俳優の堺雅人が2月27日、都内で開催されたPARCO PRODUCE 2026「スリーゴースト」製作発表会見に、劇作家のサイモン・スティーヴンス氏、演出家のショーン・ホームズ氏と共に出席。17年ぶりとなる舞台作品に参加する心境を語った。
■堺雅人「新しい遊びに混ぜていただく子どものような気持ちでワクワクしております」
本作は、「トニー賞」「ローレンス・オリヴィエ賞」等、名だたる演劇賞を多数受賞し、イギリス演劇界をけん引するばかりか、世界を股にかけて活躍を続ける劇作家のサイモン氏が数年後の世界をテーマに書き下ろした新作戯曲。主演を務める堺にとっては17年ぶりの舞台作品となる。
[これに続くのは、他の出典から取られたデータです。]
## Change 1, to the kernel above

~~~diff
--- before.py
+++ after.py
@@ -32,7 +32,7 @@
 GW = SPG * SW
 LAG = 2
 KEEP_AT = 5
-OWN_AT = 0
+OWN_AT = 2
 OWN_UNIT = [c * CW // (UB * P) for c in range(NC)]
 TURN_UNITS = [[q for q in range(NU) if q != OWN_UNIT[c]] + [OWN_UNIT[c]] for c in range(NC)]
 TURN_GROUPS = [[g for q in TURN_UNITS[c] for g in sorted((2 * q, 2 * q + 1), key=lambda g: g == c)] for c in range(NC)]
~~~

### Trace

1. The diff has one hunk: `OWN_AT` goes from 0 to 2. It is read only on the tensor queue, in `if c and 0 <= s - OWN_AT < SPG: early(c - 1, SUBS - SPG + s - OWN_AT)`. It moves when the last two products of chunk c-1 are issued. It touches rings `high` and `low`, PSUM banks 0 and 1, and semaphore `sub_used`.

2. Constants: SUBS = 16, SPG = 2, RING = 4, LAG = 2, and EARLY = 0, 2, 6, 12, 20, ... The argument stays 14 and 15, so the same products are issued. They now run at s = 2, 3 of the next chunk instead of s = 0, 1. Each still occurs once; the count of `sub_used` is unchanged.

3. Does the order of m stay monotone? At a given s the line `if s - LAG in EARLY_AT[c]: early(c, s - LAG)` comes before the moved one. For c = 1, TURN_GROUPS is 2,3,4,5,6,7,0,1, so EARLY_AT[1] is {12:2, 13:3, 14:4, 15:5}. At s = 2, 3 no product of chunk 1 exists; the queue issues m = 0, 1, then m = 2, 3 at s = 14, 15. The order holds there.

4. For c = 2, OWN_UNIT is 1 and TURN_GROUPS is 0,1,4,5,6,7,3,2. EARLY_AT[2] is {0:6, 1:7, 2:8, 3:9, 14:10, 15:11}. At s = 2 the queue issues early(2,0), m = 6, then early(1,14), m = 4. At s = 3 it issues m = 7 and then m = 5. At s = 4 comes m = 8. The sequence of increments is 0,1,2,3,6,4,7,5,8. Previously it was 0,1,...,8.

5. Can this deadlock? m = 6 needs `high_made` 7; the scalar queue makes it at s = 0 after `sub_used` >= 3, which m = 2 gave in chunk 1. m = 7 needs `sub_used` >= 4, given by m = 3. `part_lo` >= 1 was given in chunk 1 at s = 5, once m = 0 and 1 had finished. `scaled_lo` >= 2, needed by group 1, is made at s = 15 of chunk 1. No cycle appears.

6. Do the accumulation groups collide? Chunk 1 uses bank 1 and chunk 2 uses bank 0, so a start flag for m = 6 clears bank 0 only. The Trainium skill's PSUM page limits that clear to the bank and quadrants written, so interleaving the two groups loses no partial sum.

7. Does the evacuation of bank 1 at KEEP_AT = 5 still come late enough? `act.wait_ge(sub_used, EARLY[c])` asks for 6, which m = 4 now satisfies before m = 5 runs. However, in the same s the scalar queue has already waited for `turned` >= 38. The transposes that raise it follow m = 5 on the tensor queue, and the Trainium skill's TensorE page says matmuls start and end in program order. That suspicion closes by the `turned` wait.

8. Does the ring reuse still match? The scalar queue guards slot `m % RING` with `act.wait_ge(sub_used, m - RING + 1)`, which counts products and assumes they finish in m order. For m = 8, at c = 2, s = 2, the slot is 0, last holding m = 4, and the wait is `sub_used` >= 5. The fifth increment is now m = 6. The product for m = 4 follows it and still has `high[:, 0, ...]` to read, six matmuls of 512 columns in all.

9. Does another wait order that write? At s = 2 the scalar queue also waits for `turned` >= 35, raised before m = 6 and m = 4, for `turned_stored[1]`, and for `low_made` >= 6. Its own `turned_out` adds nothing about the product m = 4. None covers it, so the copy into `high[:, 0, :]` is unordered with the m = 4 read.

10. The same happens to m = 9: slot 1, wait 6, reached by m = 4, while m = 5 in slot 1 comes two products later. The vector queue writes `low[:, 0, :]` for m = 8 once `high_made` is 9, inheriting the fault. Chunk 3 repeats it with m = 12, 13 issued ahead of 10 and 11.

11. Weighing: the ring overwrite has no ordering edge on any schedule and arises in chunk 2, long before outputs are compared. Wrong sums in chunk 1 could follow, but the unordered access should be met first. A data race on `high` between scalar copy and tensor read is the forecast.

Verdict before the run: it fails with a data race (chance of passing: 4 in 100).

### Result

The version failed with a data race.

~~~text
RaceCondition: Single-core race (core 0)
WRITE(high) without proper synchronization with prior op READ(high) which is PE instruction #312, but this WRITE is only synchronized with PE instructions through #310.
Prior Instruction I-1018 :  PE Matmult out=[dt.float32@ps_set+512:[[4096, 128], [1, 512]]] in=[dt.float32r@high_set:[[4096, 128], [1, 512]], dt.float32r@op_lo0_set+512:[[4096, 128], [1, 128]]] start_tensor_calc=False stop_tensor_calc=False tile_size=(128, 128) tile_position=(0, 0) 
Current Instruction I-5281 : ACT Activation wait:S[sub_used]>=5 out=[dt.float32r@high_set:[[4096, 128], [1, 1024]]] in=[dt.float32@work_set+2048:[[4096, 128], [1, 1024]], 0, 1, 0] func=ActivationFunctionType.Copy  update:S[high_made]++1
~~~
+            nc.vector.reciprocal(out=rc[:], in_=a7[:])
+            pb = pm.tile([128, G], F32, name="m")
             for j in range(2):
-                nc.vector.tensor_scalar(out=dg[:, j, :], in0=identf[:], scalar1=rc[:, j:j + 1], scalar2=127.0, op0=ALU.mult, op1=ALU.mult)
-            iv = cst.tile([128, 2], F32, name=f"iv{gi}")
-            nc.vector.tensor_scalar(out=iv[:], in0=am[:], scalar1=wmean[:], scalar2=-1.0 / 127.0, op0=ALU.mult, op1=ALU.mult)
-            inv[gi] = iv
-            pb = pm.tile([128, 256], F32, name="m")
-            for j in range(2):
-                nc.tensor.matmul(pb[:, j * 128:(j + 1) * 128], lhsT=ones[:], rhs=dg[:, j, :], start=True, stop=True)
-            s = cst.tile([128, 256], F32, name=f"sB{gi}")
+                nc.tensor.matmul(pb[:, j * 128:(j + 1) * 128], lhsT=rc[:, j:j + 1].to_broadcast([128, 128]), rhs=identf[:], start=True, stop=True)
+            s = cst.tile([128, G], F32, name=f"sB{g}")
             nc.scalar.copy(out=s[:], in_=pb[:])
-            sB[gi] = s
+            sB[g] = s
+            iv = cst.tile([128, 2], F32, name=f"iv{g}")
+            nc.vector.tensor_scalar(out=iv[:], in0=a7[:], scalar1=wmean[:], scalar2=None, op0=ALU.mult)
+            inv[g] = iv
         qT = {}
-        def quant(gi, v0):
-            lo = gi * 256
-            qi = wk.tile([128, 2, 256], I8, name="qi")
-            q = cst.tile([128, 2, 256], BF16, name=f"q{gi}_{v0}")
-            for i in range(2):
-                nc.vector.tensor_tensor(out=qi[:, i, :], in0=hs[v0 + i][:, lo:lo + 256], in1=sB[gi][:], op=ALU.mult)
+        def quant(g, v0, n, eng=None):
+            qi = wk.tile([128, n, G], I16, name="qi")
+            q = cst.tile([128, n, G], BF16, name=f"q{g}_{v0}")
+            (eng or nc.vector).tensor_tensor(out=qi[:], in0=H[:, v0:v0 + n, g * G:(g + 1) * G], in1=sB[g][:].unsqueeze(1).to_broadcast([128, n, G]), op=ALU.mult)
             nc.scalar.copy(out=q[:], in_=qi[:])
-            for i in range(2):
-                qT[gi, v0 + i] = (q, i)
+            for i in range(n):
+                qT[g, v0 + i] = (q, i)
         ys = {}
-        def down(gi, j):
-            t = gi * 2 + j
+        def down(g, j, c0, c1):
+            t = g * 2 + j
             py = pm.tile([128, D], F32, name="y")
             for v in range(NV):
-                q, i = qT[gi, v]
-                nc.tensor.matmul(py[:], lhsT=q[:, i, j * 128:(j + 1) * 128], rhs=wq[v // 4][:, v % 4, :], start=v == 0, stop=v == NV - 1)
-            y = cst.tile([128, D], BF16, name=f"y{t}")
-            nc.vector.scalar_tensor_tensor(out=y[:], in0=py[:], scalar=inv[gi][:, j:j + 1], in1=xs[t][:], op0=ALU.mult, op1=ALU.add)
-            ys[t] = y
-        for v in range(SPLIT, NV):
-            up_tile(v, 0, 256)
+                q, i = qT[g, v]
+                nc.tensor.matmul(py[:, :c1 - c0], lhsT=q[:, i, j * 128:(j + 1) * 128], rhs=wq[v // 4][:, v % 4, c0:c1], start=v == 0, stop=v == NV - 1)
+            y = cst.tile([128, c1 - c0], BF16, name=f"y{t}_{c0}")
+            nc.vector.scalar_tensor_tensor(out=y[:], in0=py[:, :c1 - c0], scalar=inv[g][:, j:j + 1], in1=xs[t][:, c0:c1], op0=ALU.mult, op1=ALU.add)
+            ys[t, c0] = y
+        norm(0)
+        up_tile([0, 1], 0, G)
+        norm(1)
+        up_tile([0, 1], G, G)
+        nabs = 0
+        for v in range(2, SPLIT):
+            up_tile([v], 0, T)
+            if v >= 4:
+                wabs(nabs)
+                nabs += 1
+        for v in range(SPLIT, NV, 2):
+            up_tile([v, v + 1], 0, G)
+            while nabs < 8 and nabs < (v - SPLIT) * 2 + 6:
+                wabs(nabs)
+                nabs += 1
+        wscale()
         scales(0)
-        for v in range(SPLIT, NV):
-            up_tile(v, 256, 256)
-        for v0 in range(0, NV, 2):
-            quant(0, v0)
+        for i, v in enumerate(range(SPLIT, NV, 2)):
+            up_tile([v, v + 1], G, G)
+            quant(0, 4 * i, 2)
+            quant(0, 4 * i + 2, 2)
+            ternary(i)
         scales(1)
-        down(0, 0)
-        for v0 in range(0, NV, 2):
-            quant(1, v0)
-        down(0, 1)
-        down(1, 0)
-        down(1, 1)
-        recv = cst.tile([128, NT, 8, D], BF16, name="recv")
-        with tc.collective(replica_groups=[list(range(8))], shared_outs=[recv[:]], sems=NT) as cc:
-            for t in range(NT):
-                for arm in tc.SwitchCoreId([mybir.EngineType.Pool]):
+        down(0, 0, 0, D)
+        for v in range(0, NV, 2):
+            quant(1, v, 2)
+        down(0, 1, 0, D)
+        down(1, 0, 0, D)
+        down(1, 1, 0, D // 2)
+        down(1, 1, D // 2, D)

本作への参加について、堺は「大きな壮大な実験が始まるんだという感じがします。楽しい、新しい遊びに混ぜていただく子どものような気持ちでワクワクしております」とコメント。「皆さんにその成果を、数か月後になりますが、楽しんでいただければと思います」と続けた。
内容についてはサイモン氏が「どんな人間にも3人のゴーストがいるということを描いたタイトルになっています。1人目のゴーストはその人物に警告を与えます。二人目のゴーストはその人をなぐさめたりします。3番目のゴーストは『そろそろあなたの番ですよ』『そろそろ終わるときですよ』と、それを伝えに来る」と説明。司会のフリーアナウンサー・笠井信輔が「イギリスの言い伝えのようなものなのでしょうか」と尋ねると、サイモン氏は「想像力で僕が作り上げたものです」と答えた。

■17年ぶりに舞台作品に「思い入れがびっくりするぐらいなくて…」
17年ぶりに舞台作品に参加する思いを聞かれた堺は「メディアによって演技の使い分けができるような俳優じゃないので」とした上で、「17年で何かが変わったというわけではなく、もともと高校の演劇部から始めて、そんなにモチベーション変わらずずっとやってきているので、やり方がそれで変わるようなこともないです」と回答。「シームレスに、特に隔てなく入ることができるんじゃないかという気はします」と語った。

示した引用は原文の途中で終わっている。